Bisnis.com, JAKARTA-- Hasil penelitian mengungkapkan bahwa bakteri berpotensi untuk digunakan sebagai metode diet.
Para ilmuwan berhasil membuat bakteri melalui metabolisme molekul normal yang dapat menekan rasa lapar.
"Ini menawarkan program penurunan berat badan yang potensial," kata Sean Davis, pakar molekul dari Vanderbilt University, seperti dikutip dari Science Daily.
Davies dan rekan penelitiannya akan menjelaskan temuan itu dalam pertemuan National Meeting and Exposition of the American Chemical Society ke-249.
Melalui pembiayaan riset dari National Institute of Health, Davies dan rekan membuat bakteri yang biasanya dihasilkan di usus halus setelah makan, N-asil-phosphatidylethanolamines (NAPEs).
Bakteri ini lalu dengan cepat diubah menjadi bakteri yang dapat menekan nafsu makan, N-asil-ethanolamines (Naes).

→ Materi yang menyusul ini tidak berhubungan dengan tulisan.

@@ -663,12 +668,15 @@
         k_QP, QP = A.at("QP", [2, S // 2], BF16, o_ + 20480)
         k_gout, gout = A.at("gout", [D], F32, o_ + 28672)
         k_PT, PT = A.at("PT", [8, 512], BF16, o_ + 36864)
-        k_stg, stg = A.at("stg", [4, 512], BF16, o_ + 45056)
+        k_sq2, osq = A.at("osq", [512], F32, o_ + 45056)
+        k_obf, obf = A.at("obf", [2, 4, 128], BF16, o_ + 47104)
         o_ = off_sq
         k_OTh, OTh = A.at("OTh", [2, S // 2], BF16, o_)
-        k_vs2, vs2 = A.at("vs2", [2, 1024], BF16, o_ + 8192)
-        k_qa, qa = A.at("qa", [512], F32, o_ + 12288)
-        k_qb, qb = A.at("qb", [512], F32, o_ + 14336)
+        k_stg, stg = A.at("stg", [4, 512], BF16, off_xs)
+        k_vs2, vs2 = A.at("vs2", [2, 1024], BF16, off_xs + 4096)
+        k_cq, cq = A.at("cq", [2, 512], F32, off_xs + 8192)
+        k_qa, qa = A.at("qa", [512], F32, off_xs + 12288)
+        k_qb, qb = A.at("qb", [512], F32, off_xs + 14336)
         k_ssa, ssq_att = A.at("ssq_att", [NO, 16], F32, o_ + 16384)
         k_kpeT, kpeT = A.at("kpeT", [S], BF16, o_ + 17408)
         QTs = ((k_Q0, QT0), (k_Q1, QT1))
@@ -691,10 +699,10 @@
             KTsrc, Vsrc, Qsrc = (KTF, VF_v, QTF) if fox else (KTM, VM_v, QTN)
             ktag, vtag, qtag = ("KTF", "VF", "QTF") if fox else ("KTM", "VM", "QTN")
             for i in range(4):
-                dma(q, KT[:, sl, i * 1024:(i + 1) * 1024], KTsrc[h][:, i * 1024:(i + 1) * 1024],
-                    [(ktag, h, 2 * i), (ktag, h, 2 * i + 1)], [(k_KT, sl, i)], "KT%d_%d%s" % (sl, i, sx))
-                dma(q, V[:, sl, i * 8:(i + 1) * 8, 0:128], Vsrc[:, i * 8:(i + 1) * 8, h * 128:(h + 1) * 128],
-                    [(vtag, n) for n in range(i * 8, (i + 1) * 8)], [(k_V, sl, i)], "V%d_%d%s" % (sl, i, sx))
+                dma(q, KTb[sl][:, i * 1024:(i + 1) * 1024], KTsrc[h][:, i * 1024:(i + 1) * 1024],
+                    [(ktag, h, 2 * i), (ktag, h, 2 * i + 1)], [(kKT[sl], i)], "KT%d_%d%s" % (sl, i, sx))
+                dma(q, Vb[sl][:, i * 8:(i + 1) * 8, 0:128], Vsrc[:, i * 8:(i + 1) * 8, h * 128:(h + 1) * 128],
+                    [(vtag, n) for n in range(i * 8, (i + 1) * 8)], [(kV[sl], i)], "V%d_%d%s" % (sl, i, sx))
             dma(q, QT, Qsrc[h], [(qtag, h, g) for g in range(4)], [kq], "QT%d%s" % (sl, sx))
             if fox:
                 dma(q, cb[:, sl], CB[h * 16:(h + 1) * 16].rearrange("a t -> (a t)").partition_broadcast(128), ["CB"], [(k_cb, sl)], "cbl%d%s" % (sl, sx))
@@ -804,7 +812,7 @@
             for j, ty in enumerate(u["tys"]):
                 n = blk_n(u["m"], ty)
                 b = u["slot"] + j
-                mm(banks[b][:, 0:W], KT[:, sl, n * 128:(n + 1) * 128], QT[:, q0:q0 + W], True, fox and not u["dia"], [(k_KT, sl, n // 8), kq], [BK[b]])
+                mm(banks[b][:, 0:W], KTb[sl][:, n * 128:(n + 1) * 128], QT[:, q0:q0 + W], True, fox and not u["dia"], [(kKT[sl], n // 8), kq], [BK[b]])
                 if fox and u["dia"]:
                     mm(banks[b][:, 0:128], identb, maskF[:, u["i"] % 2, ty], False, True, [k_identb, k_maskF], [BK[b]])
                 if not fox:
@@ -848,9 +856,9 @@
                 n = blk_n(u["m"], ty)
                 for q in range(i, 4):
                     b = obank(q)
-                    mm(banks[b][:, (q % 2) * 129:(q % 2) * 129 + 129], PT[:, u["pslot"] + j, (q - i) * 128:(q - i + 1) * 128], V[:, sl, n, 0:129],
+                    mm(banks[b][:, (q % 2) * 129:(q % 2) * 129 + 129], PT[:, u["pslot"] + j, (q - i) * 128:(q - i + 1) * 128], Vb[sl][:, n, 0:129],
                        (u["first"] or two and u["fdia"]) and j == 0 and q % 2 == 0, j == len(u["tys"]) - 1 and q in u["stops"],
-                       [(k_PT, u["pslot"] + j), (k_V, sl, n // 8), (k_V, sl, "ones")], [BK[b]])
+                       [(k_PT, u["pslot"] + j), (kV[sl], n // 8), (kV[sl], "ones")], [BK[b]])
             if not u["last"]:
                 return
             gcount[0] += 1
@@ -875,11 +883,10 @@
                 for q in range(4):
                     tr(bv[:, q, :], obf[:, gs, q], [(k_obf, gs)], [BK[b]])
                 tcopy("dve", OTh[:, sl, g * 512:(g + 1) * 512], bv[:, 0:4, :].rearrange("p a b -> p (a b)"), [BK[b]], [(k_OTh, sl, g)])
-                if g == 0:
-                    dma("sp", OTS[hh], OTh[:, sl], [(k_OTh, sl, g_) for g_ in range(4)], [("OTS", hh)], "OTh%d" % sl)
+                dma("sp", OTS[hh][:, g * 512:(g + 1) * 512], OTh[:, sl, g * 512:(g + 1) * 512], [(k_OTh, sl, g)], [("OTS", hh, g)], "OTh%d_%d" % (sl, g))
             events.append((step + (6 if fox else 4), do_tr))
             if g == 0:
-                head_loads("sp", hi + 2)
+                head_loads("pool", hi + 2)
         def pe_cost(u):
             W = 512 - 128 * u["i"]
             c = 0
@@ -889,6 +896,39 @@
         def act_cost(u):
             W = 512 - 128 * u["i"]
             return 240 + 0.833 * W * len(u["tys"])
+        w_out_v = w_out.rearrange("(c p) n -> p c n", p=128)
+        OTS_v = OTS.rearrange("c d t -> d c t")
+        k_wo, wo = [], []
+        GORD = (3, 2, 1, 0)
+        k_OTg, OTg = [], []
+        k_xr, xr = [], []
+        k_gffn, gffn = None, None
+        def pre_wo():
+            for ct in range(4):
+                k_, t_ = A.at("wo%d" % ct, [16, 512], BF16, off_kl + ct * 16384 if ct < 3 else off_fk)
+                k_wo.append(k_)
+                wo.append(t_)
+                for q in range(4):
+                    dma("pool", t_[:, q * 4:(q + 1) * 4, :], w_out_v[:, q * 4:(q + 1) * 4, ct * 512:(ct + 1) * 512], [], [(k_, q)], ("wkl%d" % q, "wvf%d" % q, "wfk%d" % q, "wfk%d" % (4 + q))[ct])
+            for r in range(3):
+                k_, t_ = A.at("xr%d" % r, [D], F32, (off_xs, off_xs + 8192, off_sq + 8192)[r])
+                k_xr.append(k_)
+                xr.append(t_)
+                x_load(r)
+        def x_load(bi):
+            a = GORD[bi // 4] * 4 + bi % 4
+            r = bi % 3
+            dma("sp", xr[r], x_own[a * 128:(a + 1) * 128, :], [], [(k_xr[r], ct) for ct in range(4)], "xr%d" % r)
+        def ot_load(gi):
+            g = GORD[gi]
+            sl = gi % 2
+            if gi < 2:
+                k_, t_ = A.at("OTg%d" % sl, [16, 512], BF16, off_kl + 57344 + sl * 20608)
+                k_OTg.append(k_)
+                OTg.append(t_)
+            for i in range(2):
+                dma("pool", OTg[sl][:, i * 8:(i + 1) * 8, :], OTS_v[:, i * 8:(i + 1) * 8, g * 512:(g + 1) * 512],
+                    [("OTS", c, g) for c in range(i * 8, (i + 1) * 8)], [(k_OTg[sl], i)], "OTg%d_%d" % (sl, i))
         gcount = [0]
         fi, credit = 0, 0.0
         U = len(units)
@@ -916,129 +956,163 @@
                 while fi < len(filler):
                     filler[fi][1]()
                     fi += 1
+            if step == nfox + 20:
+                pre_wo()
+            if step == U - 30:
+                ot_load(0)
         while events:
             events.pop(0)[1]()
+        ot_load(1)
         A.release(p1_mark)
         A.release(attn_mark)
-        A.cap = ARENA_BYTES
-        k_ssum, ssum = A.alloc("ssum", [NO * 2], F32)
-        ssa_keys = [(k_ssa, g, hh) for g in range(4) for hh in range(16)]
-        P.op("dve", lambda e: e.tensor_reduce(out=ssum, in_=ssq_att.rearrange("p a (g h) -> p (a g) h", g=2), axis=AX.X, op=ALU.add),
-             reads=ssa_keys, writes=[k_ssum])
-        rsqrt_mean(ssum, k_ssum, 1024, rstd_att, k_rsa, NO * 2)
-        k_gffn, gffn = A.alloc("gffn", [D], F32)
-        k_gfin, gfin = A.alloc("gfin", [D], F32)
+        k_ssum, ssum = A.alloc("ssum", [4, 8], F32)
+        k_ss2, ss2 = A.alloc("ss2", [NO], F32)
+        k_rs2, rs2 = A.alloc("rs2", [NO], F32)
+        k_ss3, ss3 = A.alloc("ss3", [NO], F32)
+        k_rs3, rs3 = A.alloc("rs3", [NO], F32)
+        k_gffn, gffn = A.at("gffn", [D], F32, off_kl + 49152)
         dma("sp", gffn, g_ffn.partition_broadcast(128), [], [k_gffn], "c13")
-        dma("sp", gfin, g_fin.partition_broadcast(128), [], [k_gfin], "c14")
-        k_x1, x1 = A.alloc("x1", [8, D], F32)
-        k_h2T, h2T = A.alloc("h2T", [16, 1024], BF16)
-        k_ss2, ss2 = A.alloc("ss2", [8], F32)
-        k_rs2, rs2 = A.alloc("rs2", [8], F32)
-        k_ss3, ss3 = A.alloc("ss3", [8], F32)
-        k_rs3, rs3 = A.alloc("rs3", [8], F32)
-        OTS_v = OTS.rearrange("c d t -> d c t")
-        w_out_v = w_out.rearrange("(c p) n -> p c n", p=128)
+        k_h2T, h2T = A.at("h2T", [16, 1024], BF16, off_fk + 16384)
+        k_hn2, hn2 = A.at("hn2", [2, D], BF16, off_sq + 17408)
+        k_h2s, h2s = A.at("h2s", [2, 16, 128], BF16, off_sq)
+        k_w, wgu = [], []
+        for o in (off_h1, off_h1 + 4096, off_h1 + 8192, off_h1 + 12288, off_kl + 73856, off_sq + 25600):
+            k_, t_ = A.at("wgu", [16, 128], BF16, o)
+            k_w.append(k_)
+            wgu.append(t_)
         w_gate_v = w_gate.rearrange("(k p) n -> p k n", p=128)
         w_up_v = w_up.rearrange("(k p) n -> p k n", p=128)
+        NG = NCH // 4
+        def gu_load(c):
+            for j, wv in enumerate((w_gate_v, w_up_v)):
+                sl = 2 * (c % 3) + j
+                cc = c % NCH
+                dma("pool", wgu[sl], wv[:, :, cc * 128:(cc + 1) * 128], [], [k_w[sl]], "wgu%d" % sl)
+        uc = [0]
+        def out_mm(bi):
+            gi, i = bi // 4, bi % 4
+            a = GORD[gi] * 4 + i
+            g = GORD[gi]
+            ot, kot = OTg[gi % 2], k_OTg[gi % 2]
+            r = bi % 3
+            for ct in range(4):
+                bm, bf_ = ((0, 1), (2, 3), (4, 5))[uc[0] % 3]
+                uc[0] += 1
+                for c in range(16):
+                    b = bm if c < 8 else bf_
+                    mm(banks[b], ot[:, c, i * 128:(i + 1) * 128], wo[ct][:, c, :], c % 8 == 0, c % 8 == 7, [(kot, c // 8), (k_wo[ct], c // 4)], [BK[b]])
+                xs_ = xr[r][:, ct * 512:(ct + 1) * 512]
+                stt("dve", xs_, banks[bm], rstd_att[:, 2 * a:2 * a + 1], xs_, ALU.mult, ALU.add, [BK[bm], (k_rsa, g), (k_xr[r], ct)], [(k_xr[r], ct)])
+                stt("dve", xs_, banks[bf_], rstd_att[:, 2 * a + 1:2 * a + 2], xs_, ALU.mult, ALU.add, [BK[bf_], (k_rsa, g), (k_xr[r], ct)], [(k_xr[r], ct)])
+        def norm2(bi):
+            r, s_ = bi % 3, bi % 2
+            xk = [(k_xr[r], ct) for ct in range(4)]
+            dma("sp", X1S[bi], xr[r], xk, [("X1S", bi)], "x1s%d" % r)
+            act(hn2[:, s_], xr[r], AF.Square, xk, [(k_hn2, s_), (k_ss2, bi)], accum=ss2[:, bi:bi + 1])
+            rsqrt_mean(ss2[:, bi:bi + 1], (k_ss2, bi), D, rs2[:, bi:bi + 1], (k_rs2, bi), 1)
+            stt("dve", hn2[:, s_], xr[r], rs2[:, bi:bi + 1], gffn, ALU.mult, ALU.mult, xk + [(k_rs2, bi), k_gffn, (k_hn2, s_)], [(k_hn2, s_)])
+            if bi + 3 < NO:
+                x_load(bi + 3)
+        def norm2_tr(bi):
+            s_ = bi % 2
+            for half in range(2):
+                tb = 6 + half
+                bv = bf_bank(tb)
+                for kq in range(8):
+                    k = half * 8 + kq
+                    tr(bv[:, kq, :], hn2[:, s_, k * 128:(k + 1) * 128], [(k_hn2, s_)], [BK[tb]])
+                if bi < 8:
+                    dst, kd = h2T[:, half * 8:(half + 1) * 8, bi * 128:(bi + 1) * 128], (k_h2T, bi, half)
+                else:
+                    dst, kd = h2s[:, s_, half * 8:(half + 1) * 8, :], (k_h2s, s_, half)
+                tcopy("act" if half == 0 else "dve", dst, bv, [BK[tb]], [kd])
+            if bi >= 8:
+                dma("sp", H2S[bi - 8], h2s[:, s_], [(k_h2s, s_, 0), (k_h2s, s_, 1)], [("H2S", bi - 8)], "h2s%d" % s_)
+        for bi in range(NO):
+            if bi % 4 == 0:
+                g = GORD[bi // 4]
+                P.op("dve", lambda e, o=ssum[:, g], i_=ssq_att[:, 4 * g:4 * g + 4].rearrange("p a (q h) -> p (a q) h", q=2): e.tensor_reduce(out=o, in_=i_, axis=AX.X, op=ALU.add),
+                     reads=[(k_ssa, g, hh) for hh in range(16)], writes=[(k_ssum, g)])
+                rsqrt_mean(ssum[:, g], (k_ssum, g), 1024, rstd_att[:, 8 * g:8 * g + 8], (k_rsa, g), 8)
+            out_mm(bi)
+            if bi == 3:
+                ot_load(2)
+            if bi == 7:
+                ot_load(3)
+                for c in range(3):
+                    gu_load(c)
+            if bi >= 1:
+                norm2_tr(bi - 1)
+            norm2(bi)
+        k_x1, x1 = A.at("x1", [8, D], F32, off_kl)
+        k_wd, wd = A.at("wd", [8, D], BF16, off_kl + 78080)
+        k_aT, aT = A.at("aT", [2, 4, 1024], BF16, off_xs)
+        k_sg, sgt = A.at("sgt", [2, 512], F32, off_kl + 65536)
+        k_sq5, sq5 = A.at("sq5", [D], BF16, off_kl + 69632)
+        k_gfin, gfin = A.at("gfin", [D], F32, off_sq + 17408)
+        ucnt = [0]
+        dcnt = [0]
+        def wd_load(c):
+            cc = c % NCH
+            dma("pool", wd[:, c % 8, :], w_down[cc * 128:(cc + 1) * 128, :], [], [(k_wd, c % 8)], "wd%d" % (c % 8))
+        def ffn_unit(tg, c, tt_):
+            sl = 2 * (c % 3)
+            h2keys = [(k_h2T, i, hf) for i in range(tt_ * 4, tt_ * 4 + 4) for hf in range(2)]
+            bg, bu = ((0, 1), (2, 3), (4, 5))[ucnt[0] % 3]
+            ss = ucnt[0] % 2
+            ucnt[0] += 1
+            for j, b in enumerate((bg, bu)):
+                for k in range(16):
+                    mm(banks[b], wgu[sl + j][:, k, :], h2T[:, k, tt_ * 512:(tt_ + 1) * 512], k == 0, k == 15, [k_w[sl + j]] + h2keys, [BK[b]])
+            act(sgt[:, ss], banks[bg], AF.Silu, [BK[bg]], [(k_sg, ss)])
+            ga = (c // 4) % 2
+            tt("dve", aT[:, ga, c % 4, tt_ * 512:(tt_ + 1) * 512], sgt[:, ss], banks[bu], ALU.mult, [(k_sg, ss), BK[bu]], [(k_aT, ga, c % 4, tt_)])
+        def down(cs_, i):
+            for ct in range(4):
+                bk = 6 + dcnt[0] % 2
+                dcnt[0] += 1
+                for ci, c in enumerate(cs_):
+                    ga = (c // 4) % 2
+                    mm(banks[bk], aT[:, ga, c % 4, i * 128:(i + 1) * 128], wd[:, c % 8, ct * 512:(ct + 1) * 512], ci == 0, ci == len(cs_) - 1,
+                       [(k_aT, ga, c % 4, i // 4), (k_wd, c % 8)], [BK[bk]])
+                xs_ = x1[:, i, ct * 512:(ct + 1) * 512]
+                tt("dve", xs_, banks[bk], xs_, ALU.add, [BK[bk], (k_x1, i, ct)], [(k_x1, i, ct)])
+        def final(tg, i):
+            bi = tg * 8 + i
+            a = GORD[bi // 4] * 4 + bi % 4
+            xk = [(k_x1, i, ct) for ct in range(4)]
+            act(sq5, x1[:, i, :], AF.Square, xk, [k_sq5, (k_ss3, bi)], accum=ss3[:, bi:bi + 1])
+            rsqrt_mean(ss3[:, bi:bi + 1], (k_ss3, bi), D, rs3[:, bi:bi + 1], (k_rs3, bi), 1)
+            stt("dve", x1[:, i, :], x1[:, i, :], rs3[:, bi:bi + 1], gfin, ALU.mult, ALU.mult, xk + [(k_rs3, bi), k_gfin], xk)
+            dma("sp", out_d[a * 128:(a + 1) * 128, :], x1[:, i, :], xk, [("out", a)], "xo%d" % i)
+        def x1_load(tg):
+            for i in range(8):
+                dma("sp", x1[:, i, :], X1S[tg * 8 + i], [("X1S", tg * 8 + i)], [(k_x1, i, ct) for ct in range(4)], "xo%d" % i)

Caranya dengan mengubah gen dari strain bakteri probiotik menjadi NAPEs.
Setelah berhasil mengubah genetika strain bakteri probiotik, tim peneliti kemudian mengujinya pada sekelompok tikus yang obesitas dan memiliki gejala diabetes.
Hasilnya, berat badan tikus ini berhasil turun dengan drastis. Berat badan tikus itu juga turun 15 persen lebih cepat dalam delapan pekan dibandingkan dengan tikus yang juga diberi program diet tanpa bakteri.
Berat Badan Ringan
Tak hanya itu, kadar metabolisme tikus dan jumlah glukosa dengan program diet bakteri lebih baik ketimbang tikus tanpa bakteri. Berat badan tikus dengan program pun jauh lebih ringan setelah 12 pekan terakhir.
Davies mengatakan, perubahan gaya hidup dan penggunaan obat-obatan tidak berdampak signifikan terhadap penurunan berat badan. Kebanyakan orang akan kembali mendapatkan berat badan yang berlebih jika tidak dibantu dengan pengurangan pola makan.
Dalam beberapa tahun terakhir banyak penelitian menunjukkan populasi bakteri yang hidup dalam usus mungkin menjadi faktor kunci dalam menurunkan obesitas.
"Strategi mikroba usus patut dicoba," ujar Davies.
Dia mengklaim diet mikroba merupakan perawatan yang mudah. Tujuannya hanya untuk menghasilkan bakteri terapi yang hidup dalam usus manusia selama enam bulan sampai satu tahun dan memberikan pemberian obat berkelanjutan.
Metode ini, kata Davies, jelas berbeda dengan program obat penurunan berat badan yang biasanya harus diminum setiap hari.
Namun, penelitian Davies ini tidak terlepas dari risiko. Kendala utamanya ialah mencari orang yang cocok untuk uji coba klinis. Sebab, tidak semua orang cocok dengan bakteri tersebut.